For local mutations, the choice of a “hot” region is important in determining the efficiency and convergence of the free-energy calculations in simulations with REST2 approach. If the region is too small, the functionally relevant conformational space may not be explored sufficiently; while if it is too large, the system may drift away from those conformations leading to deteriorated predictions. Therefore, one requires some preliminary knowledge of the topological and physical properties of the protein–ligand systems for selection of an appropriate REST2 region. We do not question the utility of classical atomistic MD as a predictive tool for biomolecular systems, as many studies have proven the predictive ability of the method, including our two collaborative studies with pharmaceutical companies,[12,13] which were performed, initially blind, to investigate the binding affinities of compounds to protein targets. Our current study serves as a caution against the blind application of enhanced sampling approaches.

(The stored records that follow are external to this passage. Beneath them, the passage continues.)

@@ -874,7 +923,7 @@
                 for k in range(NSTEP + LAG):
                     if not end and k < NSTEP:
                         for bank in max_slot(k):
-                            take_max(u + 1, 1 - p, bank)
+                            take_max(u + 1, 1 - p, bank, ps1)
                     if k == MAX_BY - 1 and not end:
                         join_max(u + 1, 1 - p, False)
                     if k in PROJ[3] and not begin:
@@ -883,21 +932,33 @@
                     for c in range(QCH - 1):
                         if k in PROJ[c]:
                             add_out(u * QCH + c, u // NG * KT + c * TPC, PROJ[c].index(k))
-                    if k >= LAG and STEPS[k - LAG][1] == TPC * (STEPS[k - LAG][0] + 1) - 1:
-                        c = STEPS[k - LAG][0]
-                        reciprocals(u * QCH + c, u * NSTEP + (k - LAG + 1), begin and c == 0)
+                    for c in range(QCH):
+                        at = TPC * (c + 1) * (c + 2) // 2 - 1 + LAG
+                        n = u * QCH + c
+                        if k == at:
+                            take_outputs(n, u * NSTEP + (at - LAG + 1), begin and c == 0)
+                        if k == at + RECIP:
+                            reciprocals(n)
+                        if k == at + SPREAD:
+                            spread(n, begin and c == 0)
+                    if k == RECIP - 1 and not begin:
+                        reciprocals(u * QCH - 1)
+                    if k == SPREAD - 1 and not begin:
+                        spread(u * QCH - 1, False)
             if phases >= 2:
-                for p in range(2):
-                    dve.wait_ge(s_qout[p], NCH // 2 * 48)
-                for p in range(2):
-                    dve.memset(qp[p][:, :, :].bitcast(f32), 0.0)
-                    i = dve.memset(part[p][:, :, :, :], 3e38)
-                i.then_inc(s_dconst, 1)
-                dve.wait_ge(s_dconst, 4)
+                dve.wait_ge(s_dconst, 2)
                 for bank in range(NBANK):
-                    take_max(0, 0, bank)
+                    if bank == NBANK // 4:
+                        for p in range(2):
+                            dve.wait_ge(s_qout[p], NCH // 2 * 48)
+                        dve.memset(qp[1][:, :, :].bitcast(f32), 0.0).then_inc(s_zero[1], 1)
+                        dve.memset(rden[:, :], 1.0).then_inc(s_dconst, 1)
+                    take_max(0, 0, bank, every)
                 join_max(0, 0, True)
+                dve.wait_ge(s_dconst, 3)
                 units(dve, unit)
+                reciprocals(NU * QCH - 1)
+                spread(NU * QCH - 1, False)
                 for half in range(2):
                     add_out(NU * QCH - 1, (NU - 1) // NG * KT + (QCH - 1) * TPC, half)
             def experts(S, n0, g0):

For remote mutations, however, the TIES-λ-REST2 approach does not generally improve the binding free-energy predictions. This is not surprising given that the mutations are far away from the bound inhibitors and affect the binding through an allosteric mechanism. Allostery involves conformational changes on length and/or time scales that are greater than standard atomistic molecular simulations can access. They only sample local conformational changes on a nanosecond time scale, which are not affected by remote mutations.